◆ Assignment ◆
Type out the entries below again, character for character.

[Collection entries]
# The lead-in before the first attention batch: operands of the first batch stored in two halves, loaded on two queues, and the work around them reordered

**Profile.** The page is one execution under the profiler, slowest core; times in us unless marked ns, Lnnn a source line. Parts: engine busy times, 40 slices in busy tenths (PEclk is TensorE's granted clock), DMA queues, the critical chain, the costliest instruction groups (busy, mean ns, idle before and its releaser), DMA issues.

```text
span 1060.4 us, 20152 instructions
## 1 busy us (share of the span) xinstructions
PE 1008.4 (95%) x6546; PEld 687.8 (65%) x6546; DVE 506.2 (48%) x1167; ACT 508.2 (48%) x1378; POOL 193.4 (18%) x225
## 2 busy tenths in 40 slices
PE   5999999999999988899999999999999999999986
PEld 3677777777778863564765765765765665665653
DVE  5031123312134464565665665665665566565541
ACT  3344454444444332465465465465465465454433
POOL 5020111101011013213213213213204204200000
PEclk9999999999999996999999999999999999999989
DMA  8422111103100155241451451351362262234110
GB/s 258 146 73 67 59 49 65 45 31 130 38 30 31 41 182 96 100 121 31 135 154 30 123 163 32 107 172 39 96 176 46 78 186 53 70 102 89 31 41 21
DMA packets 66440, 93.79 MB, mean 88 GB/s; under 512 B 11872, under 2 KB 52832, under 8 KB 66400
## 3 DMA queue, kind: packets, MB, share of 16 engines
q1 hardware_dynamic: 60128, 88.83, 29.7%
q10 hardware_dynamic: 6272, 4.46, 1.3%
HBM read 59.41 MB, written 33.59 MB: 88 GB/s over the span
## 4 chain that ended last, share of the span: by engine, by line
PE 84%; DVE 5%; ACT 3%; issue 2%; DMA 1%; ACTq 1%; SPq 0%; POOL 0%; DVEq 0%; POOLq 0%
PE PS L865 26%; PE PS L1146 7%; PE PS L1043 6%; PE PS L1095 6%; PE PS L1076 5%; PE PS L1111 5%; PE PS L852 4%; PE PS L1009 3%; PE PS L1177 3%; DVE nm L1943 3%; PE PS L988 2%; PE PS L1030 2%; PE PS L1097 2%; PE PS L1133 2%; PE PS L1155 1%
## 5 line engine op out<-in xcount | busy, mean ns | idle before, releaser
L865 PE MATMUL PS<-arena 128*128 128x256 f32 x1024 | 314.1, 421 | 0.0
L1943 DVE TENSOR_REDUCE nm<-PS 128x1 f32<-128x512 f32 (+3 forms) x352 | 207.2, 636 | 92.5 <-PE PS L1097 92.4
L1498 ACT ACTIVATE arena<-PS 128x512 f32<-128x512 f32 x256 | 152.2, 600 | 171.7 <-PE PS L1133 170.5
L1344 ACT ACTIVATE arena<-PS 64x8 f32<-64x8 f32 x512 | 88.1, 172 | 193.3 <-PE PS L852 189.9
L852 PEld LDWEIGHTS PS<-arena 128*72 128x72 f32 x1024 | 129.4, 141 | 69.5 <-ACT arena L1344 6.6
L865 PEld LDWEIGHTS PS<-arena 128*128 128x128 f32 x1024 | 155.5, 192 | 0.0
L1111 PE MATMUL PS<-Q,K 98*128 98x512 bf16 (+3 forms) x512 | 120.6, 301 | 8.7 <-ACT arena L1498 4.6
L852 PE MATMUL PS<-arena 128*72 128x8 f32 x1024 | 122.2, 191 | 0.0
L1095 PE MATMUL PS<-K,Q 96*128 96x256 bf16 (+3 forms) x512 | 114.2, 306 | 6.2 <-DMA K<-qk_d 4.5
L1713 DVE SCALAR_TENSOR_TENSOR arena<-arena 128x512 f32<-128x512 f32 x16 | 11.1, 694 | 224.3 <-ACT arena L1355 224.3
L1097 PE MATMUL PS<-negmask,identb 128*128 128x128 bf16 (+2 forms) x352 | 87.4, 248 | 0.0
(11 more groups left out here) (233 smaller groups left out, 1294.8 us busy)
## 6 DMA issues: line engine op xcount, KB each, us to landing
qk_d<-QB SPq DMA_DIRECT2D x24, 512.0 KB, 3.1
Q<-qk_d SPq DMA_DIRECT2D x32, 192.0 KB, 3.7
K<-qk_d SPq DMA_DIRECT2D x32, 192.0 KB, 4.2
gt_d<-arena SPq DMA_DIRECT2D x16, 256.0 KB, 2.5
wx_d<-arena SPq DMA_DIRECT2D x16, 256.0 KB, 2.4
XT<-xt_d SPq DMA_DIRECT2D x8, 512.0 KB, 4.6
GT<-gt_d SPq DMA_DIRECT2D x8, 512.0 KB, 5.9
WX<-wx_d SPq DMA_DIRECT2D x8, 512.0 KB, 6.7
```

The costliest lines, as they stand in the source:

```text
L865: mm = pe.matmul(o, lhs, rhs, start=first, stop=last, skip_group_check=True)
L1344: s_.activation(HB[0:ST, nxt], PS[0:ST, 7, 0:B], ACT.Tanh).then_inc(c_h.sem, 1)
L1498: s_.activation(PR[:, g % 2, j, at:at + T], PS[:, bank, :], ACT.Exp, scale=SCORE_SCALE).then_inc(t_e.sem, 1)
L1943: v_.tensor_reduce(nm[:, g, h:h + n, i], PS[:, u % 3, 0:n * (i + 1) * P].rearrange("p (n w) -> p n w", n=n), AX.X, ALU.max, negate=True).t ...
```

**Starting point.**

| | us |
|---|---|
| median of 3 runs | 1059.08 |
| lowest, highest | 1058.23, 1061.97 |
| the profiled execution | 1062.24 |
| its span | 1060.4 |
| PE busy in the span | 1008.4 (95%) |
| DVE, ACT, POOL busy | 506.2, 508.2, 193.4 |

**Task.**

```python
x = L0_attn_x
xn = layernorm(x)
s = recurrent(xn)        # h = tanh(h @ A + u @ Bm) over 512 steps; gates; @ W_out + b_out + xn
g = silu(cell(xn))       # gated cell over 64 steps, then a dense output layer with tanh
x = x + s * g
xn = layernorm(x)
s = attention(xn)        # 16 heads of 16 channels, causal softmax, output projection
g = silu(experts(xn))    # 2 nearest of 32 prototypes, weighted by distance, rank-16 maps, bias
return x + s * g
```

◆ Answer section ◆
# The lead-in before the first attention batch: operands of the first batch stored in two halves, loaded on two queues, and the work around them reordered

**Profile.** The page is one execution under the profiler, slowest core; times in us unless marked ns, Lnnn a source line. Parts: engine busy times, 40 slices in busy tenths (PEclk is TensorE's granted clock), DMA queues, the critical chain, the costliest instruction groups (busy, mean ns, idle before and its releaser), DMA issues.

```text
span 1060.4 us, 20152 instructions
## 1 busy us (share of the span) xinstructions
PE 1008.4 (95%) x6546; PEld 687.8 (65%) x6546; DVE 506.2 (48%) x1167; ACT 508.2 (48%) x1378; POOL 193.4 (18%) x225
## 2 busy tenths in 40 slices
PE   5999999999999988899999999999999999999986
PEld 3677777777778863564765765765765665665653
DVE  5031123312134464565665665665665566565541
ACT  3344454444444332465465465465465465454433
POOL 5020111101011013213213213213204204200000
PEclk9999999999999996999999999999999999999989
DMA  8422111103100155241451451351362262234110
GB/s 258 146 73 67 59 49 65 45 31 130 38 30 31 41 182 96 100 121 31 135 154 30 123 163 32 107 172 39 96 176 46 78 186 53 70 102 89 31 41 21
DMA packets 66440, 93.79 MB, mean 88 GB/s; under 512 B 11872, under 2 KB 52832, under 8 KB 66400
## 3 DMA queue, kind: packets, MB, share of 16 engines
q1 hardware_dynamic: 60128, 88.83, 29.7%
q10 hardware_dynamic: 6272, 4.46, 1.3%
HBM read 59.41 MB, written 33.59 MB: 88 GB/s over the span
## 4 chain that ended last, share of the span: by engine, by line
PE 84%; DVE 5%; ACT 3%; issue 2%; DMA 1%; ACTq 1%; SPq 0%; POOL 0%; DVEq 0%; POOLq 0%
PE PS L865 26%; PE PS L1146 7%; PE PS L1043 6%; PE PS L1095 6%; PE PS L1076 5%; PE PS L1111 5%; PE PS L852 4%; PE PS L1009 3%; PE PS L1177 3%; DVE nm L1943 3%; PE PS L988 2%; PE PS L1030 2%; PE PS L1097 2%; PE PS L1133 2%; PE PS L1155 1%
## 5 line engine op out<-in xcount | busy, mean ns | idle before, releaser
L865 PE MATMUL PS<-arena 128*128 128x256 f32 x1024 | 314.1, 421 | 0.0
L1943 DVE TENSOR_REDUCE nm<-PS 128x1 f32<-128x512 f32 (+3 forms) x352 | 207.2, 636 | 92.5 <-PE PS L1097 92.4
L1498 ACT ACTIVATE arena<-PS 128x512 f32<-128x512 f32 x256 | 152.2, 600 | 171.7 <-PE PS L1133 170.5
L1344 ACT ACTIVATE arena<-PS 64x8 f32<-64x8 f32 x512 | 88.1, 172 | 193.3 <-PE PS L852 189.9
L852 PEld LDWEIGHTS PS<-arena 128*72 128x72 f32 x1024 | 129.4, 141 | 69.5 <-ACT arena L1344 6.6
L865 PEld LDWEIGHTS PS<-arena 128*128 128x128 f32 x1024 | 155.5, 192 | 0.0
L1111 PE MATMUL PS<-Q,K 98*128 98x512 bf16 (+3 forms) x512 | 120.6, 301 | 8.7 <-ACT arena L1498 4.6
L852 PE MATMUL PS<-arena 128*72 128x8 f32 x1024 | 122.2, 191 | 0.0
L1095 PE MATMUL PS<-K,Q 96*128 96x256 bf16 (+3 forms) x512 | 114.2, 306 | 6.2 <-DMA K<-qk_d 4.5
L1713 DVE SCALAR_TENSOR_TENSOR arena<-arena 128x512 f32<-128x512 f32 x16 | 11.1, 694 | 224.3 <-ACT arena L1355 224.3
L1097 PE MATMUL PS<-negmask,identb 128*128 128x128 bf16 (+2 forms) x352 | 87.4, 248 | 0.0
(11 more groups left out here) (233 smaller groups left out, 1294.8 us busy)
## 6 DMA issues: line engine op xcount, KB each, us to landing
qk_d<-QB SPq DMA_DIRECT2D x24, 512.0 KB, 3.1
Q<-qk_d SPq DMA_DIRECT2D x32, 192.0 KB, 3.7
K<-qk_d SPq DMA_DIRECT2D x32, 192.0 KB, 4.2
gt_d<-arena SPq DMA_DIRECT2D x16, 256.0 KB, 2.5
wx_d<-arena SPq DMA_DIRECT2D x16, 256.0 KB, 2.4
XT<-xt_d SPq DMA_DIRECT2D x8, 512.0 KB, 4.6
GT<-gt_d SPq DMA_DIRECT2D x8, 512.0 KB, 5.9
WX<-wx_d SPq DMA_DIRECT2D x8, 512.0 KB, 6.7
```

The costliest lines, as they stand in the source:

```text
L865: mm = pe.matmul(o, lhs, rhs, start=first, stop=last, skip_group_check=True)
L1344: s_.activation(HB[0:ST, nxt], PS[0:ST, 7, 0:B], ACT.Tanh).then_inc(c_h.sem, 1)
L1498: s_.activation(PR[:, g % 2, j, at:at + T], PS[:, bank, :], ACT.Exp, scale=SCORE_SCALE).then_inc(t_e.sem, 1)
L1943: v_.tensor_reduce(nm[:, g, h:h + n, i], PS[:, u % 3, 0:n * (i + 1) * P].rearrange("p (n w) -> p n w", n=n), AX.X, ALU.max, negate=True).t ...
```

**Starting point.**

| | us |
|---|---|
| median of 3 runs | 1059.08 |
| lowest, highest | 1058.23, 1061.97 |
| the profiled execution | 1062.24 |
| its span | 1060.4 |
| PE busy in the span | 1008.4 (95%) |
| DVE, ACT, POOL busy | 506.2, 508.2, 193.4 |

**Task.**

```python
x = L0_attn_x
xn = layernorm(x)
s = recurrent(xn)        # h = tanh(h @ A + u @ Bm) over 512 steps; gates; @ W_out + b_out + xn
g = silu(cell(xn))       # gated cell over 64 steps, then a dense output layer with tanh
x = x + s * g
xn = layernorm(x)
s = attention(xn)        # 16 heads of 16 channels, causal softmax, output projection
g = silu(experts(xn))    # 2 nearest of 32 prototypes, weighted by distance, rank-16 maps, bias
return x + s * g
```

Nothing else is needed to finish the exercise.